Dieses Wunschszenario der Hardliner scheint momentan weniger wahrscheinlich, da das britische Parlament die Regierung zuletzt dazu verpflichtet hat, einen Aufschub zu beantragen, falls sich im Oktober keine einvernehmliche Lösung abzeichnen sollte. Dieser Aufschub müsste aber erstens gut begründet und zweitens von allen restlichen 27 EU-Mitgliedern bewilligt werden. Als Begründung infrage kämen beispielsweise vorgezogene Neuwahlen, um neue Mehrheitsverhältnisse im Unterhaus herzustellen – denn bis dato hat es dort kein Votum für eine konkrete Austrittsvariante gegeben.
Nach einer Revolte des gemäßigten Flügels der Tories verfügt Johnson über keine Mehrheit im Unterhaus mehr. Paradoxerweise könnte das seine Aufgabe erleichtern. Der Stolperstein auf dem Weg zum Brexit-Deal ist der sogenannte Backstop, der Grenzkontrollen zwischen Nordirland und der Republik Irland verhindern soll. Die momentane Variante der Rückversicherung sieht vor, dass das ganze Vereinigte Königreich im regulatorischen Orbit und in der Zollunion der EU verbleiben soll – so lange, bis alternative Arrangements oder ein Handelsabkommen den Backstop überflüssig machen.
Die Ausdehnung der ursprünglich nur für Nordirland vorgesehenen Klausel war notwendig geworden, als die Tories nach der Wahl 2017 ihre Parlamentsmehrheit verloren und die Unterstützung der nordirischen DUP-Partei im Unterhaus benötigt hatten – die Unionisten lehnen alles ab, was die Bande zwischen Nordirland und Großbritannien schwächt. Nun aber ist Johnson nicht mehr auf die DUP angewiesen und könnte, so die Spekulation, die Rückkehr zur „alten“ Backstop-Variante als Verhandlungserfolg verkaufen und in die Neuwahlen ziehen – in der Hoffnung auf die Wiederherstellung einer Tory-Mehrheit.
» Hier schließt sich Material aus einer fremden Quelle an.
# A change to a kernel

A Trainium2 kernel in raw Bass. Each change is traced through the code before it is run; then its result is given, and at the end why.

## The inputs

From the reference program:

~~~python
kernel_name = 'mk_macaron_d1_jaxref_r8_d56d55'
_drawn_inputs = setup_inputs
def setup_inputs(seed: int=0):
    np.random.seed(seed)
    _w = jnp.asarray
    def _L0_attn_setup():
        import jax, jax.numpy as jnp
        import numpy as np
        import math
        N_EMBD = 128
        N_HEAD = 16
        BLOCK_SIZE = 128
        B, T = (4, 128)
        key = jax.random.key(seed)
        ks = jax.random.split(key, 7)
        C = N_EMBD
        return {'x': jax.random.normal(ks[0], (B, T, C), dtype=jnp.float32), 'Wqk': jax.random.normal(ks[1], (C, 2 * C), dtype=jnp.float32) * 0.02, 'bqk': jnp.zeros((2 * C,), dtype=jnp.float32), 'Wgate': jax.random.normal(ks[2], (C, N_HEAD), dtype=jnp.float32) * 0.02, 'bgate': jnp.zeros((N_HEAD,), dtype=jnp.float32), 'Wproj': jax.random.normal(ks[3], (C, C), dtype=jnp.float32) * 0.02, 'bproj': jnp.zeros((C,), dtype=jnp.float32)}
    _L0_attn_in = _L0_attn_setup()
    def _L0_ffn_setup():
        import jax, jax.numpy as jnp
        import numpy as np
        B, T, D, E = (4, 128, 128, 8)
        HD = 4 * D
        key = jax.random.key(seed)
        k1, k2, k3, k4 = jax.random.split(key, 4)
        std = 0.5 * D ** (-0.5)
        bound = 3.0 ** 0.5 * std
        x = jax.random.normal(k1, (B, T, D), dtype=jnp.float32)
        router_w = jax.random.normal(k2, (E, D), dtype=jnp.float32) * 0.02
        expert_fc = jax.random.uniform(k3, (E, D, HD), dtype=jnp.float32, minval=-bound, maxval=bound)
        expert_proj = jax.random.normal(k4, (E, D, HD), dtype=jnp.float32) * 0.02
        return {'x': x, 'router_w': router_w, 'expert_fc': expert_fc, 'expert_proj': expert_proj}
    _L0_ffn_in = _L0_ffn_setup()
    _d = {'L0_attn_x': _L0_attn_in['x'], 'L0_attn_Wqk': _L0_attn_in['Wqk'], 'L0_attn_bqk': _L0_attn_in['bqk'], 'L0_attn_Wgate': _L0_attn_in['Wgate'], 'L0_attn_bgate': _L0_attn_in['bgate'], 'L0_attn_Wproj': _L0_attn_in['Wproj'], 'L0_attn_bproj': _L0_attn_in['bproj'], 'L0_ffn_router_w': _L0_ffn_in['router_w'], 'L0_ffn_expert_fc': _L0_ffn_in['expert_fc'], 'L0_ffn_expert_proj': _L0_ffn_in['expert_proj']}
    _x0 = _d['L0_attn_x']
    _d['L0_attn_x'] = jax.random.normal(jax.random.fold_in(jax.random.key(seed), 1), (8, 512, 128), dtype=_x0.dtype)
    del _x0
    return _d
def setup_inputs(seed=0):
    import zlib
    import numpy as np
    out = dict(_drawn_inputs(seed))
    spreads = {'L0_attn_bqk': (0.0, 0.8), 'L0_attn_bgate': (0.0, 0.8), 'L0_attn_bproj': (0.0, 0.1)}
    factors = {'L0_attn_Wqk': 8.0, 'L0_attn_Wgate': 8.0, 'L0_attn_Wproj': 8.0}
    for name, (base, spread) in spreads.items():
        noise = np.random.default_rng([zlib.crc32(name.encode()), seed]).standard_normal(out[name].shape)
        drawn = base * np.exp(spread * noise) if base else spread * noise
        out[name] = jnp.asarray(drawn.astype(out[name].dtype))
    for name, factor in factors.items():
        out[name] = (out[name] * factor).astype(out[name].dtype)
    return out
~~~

Die Zeiten, in denen Johnson von der EU Zugeständnisse einforderte, bevor er ihre Vertreter treffen wollte, scheinen jedenfalls definitiv vorbei zu sein: Man habe sich darauf verständigt, die Kontakte zu intensivieren, hieß es gestern aus London – sowohl auf politischer als auch auf technischer Ebene, wo es demnächst „Treffen auf täglicher Basis“ geben soll.